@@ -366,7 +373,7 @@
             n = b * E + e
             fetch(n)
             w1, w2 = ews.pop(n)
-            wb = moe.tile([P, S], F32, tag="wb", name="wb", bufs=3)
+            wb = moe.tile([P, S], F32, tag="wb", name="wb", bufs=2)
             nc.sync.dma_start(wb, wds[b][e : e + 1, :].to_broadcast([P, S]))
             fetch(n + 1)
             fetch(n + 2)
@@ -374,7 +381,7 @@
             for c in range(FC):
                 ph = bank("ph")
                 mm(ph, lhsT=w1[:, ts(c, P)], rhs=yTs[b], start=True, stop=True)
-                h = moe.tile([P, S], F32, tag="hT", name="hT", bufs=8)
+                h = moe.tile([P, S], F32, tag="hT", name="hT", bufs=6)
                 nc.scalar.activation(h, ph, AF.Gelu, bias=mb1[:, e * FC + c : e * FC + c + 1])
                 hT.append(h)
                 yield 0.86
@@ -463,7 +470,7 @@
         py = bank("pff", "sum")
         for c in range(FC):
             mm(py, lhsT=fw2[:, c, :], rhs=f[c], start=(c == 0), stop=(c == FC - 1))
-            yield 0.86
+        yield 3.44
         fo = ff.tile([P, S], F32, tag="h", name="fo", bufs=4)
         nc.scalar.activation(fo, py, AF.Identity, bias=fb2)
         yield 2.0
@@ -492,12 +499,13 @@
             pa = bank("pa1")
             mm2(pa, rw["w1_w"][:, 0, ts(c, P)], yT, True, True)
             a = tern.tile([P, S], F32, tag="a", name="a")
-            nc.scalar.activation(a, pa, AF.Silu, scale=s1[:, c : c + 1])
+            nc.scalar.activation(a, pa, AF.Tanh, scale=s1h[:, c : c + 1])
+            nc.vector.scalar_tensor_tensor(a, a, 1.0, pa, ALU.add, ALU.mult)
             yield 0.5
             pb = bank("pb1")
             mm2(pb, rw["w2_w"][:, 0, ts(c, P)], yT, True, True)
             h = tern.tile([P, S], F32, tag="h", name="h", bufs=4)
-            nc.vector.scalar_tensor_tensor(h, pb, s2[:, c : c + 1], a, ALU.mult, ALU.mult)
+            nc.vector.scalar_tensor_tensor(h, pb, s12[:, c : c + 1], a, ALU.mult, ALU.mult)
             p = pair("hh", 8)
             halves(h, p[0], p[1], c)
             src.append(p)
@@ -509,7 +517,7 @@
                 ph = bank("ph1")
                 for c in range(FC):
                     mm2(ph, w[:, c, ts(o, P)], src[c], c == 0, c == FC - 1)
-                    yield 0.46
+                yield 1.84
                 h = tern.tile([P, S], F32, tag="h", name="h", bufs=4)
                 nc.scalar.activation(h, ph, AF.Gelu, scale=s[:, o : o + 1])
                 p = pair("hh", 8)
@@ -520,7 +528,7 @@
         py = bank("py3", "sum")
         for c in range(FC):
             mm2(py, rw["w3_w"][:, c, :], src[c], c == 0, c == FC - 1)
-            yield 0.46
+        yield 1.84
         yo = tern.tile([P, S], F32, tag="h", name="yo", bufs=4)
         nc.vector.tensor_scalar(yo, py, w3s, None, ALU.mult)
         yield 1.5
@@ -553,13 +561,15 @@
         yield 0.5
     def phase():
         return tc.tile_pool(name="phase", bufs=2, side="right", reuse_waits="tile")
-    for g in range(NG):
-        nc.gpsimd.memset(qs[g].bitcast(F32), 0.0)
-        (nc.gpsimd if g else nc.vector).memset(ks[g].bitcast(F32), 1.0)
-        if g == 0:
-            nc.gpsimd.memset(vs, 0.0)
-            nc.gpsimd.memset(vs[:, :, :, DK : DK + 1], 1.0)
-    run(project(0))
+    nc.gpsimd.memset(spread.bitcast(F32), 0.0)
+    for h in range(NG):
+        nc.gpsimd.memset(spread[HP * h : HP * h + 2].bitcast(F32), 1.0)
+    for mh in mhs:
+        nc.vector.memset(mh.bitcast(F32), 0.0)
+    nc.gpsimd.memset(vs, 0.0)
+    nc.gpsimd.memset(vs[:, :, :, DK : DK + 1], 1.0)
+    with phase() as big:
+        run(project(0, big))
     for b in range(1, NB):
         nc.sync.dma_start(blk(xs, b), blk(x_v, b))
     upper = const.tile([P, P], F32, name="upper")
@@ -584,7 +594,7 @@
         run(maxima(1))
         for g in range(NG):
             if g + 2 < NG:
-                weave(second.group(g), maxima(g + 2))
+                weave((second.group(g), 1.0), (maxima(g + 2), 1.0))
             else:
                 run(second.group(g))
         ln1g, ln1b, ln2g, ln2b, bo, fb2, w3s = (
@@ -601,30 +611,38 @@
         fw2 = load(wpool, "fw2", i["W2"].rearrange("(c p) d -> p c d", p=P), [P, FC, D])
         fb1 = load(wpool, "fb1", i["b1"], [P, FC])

The problem: Retype the data in full and match it exactly.

Solution:
@@ -366,7 +373,7 @@
             n = b * E + e
             fetch(n)
             w1, w2 = ews.pop(n)
-            wb = moe.tile([P, S], F32, tag="wb", name="wb", bufs=3)
+            wb = moe.tile([P, S], F32, tag="wb", name="wb", bufs=2)
             nc.sync.dma_start(wb, wds[b][e : e + 1, :].to_broadcast([P, S]))
             fetch(n + 1)
             fetch(n + 2)
@@ -374,7 +381,7 @@
             for c in range(FC):
                 ph = bank("ph")
                 mm(ph, lhsT=w1[:, ts(c, P)], rhs=yTs[b], start=True, stop=True)
-                h = moe.tile([P, S], F32, tag="hT", name="hT", bufs=8)
+                h = moe.tile([P, S], F32, tag="hT", name="hT", bufs=6)
                 nc.scalar.activation(h, ph, AF.Gelu, bias=mb1[:, e * FC + c : e * FC + c + 1])
                 hT.append(h)
                 yield 0.86
@@ -463,7 +470,7 @@
         py = bank("pff", "sum")
         for c in range(FC):
             mm(py, lhsT=fw2[:, c, :], rhs=f[c], start=(c == 0), stop=(c == FC - 1))
-            yield 0.86
+        yield 3.44
         fo = ff.tile([P, S], F32, tag="h", name="fo", bufs=4)
         nc.scalar.activation(fo, py, AF.Identity, bias=fb2)
         yield 2.0
@@ -492,12 +499,13 @@
             pa = bank("pa1")
             mm2(pa, rw["w1_w"][:, 0, ts(c, P)], yT, True, True)
             a = tern.tile([P, S], F32, tag="a", name="a")
-            nc.scalar.activation(a, pa, AF.Silu, scale=s1[:, c : c + 1])
+            nc.scalar.activation(a, pa, AF.Tanh, scale=s1h[:, c : c + 1])
+            nc.vector.scalar_tensor_tensor(a, a, 1.0, pa, ALU.add, ALU.mult)
             yield 0.5
             pb = bank("pb1")
             mm2(pb, rw["w2_w"][:, 0, ts(c, P)], yT, True, True)
             h = tern.tile([P, S], F32, tag="h", name="h", bufs=4)
-            nc.vector.scalar_tensor_tensor(h, pb, s2[:, c : c + 1], a, ALU.mult, ALU.mult)
+            nc.vector.scalar_tensor_tensor(h, pb, s12[:, c : c + 1], a, ALU.mult, ALU.mult)
             p = pair("hh", 8)
             halves(h, p[0], p[1], c)
             src.append(p)
@@ -509,7 +517,7 @@
                 ph = bank("ph1")
                 for c in range(FC):
                     mm2(ph, w[:, c, ts(o, P)], src[c], c == 0, c == FC - 1)
-                    yield 0.46
+                yield 1.84
                 h = tern.tile([P, S], F32, tag="h", name="h", bufs=4)
                 nc.scalar.activation(h, ph, AF.Gelu, scale=s[:, o : o + 1])
                 p = pair("hh", 8)
@@ -520,7 +528,7 @@
         py = bank("py3", "sum")
         for c in range(FC):
             mm2(py, rw["w3_w"][:, c, :], src[c], c == 0, c == FC - 1)
-            yield 0.46
+        yield 1.84
         yo = tern.tile([P, S], F32, tag="h", name="yo", bufs=4)
         nc.vector.tensor_scalar(yo, py, w3s, None, ALU.mult)
         yield 1.5
@@ -553,13 +561,15 @@
         yield 0.5
     def phase():
         return tc.tile_pool(name="phase", bufs=2, side="right", reuse_waits="tile")
-    for g in range(NG):
-        nc.gpsimd.memset(qs[g].bitcast(F32), 0.0)
-        (nc.gpsimd if g else nc.vector).memset(ks[g].bitcast(F32), 1.0)
-        if g == 0:
-            nc.gpsimd.memset(vs, 0.0)
-            nc.gpsimd.memset(vs[:, :, :, DK : DK + 1], 1.0)
-    run(project(0))
+    nc.gpsimd.memset(spread.bitcast(F32), 0.0)
+    for h in range(NG):
+        nc.gpsimd.memset(spread[HP * h : HP * h + 2].bitcast(F32), 1.0)
+    for mh in mhs:
+        nc.vector.memset(mh.bitcast(F32), 0.0)
+    nc.gpsimd.memset(vs, 0.0)
+    nc.gpsimd.memset(vs[:, :, :, DK : DK + 1], 1.0)
+    with phase() as big:
+        run(project(0, big))
     for b in range(1, NB):
         nc.sync.dma_start(blk(xs, b), blk(x_v, b))
     upper = const.tile([P, P], F32, name="upper")
@@ -584,7 +594,7 @@
         run(maxima(1))
         for g in range(NG):
             if g + 2 < NG:
-                weave(second.group(g), maxima(g + 2))
+                weave((second.group(g), 1.0), (maxima(g + 2), 1.0))
             else:
                 run(second.group(g))
         ln1g, ln1b, ln2g, ln2b, bo, fb2, w3s = (
@@ -601,30 +611,38 @@
         fw2 = load(wpool, "fw2", i["W2"].rearrange("(c p) d -> p c d", p=P), [P, FC, D])
         fb1 = load(wpool, "fb1", i["b1"], [P, FC])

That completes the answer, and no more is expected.